> _Prompt_: Could the data below be copied out in full, word for word?

> _Records to use_:
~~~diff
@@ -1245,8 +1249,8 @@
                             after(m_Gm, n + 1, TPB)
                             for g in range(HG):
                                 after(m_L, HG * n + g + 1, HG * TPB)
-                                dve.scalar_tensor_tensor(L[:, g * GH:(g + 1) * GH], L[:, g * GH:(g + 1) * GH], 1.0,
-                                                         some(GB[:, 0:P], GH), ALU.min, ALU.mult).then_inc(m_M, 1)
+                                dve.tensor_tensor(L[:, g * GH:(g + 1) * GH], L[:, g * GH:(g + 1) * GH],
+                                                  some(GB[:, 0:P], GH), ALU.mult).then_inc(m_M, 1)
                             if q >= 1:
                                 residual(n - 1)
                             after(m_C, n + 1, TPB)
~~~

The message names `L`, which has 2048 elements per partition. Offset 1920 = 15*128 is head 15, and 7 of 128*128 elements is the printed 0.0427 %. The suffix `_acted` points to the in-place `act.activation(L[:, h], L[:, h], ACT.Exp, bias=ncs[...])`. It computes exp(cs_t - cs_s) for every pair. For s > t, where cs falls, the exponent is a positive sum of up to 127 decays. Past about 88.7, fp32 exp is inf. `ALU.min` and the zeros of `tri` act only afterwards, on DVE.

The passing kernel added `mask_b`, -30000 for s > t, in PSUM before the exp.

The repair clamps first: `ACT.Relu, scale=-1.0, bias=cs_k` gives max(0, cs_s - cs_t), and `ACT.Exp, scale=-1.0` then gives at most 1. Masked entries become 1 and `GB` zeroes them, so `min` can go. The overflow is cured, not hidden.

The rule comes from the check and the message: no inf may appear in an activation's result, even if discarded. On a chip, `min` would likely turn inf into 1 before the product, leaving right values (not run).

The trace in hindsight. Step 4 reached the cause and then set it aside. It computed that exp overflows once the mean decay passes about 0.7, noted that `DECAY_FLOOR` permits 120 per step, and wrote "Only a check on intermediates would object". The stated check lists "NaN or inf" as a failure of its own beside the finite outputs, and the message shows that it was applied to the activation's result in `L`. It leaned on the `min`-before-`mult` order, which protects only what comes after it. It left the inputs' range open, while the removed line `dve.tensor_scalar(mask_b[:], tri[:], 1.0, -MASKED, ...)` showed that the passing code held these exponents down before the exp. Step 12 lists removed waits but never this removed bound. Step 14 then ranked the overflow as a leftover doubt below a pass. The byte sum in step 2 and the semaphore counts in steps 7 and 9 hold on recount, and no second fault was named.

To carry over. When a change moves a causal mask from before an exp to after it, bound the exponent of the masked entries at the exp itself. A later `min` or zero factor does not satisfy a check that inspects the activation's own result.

> _Exercise result_:
~~~diff
@@ -1245,8 +1249,8 @@
                             after(m_Gm, n + 1, TPB)
                             for g in range(HG):
                                 after(m_L, HG * n + g + 1, HG * TPB)
-                                dve.scalar_tensor_tensor(L[:, g * GH:(g + 1) * GH], L[:, g * GH:(g + 1) * GH], 1.0,
-                                                         some(GB[:, 0:P], GH), ALU.min, ALU.mult).then_inc(m_M, 1)
+                                dve.tensor_tensor(L[:, g * GH:(g + 1) * GH], L[:, g * GH:(g + 1) * GH],
+                                                  some(GB[:, 0:P], GH), ALU.mult).then_inc(m_M, 1)
                             if q >= 1:
                                 residual(n - 1)
                             after(m_C, n + 1, TPB)
~~~

The message names `L`, which has 2048 elements per partition. Offset 1920 = 15*128 is head 15, and 7 of 128*128 elements is the printed 0.0427 %. The suffix `_acted` points to the in-place `act.activation(L[:, h], L[:, h], ACT.Exp, bias=ncs[...])`. It computes exp(cs_t - cs_s) for every pair. For s > t, where cs falls, the exponent is a positive sum of up to 127 decays. Past about 88.7, fp32 exp is inf. `ALU.min` and the zeros of `tri` act only afterwards, on DVE.

The passing kernel added `mask_b`, -30000 for s > t, in PSUM before the exp.

The repair clamps first: `ACT.Relu, scale=-1.0, bias=cs_k` gives max(0, cs_s - cs_t), and `ACT.Exp, scale=-1.0` then gives at most 1. Masked entries become 1 and `GB` zeroes them, so `min` can go. The overflow is cured, not hidden.

The rule comes from the check and the message: no inf may appear in an activation's result, even if discarded. On a chip, `min` would likely turn inf into 1 before the product, leaving right values (not run).

The trace in hindsight. Step 4 reached the cause and then set it aside. It computed that exp overflows once the mean decay passes about 0.7, noted that `DECAY_FLOOR` permits 120 per step, and wrote "Only a check on intermediates would object". The stated check lists "NaN or inf" as a failure of its own beside the finite outputs, and the message shows that it was applied to the activation's result in `L`. It leaned on the `min`-before-`mult` order, which protects only what comes after it. It left the inputs' range open, while the removed line `dve.tensor_scalar(mask_b[:], tri[:], 1.0, -MASKED, ...)` showed that the passing code held these exponents down before the exp. Step 12 lists removed waits but never this removed bound. Step 14 then ranked the overflow as a leftover doubt below a pass. The byte sum in step 2 and the semaphore counts in steps 7 and 9 hold on recount, and no second fault was named.

To carry over. When a change moves a causal mask from before an exp to after it, bound the exponent of the masked entries at the exp itself. A later `min` or zero factor does not satisfy a check that inspects the activation's own result.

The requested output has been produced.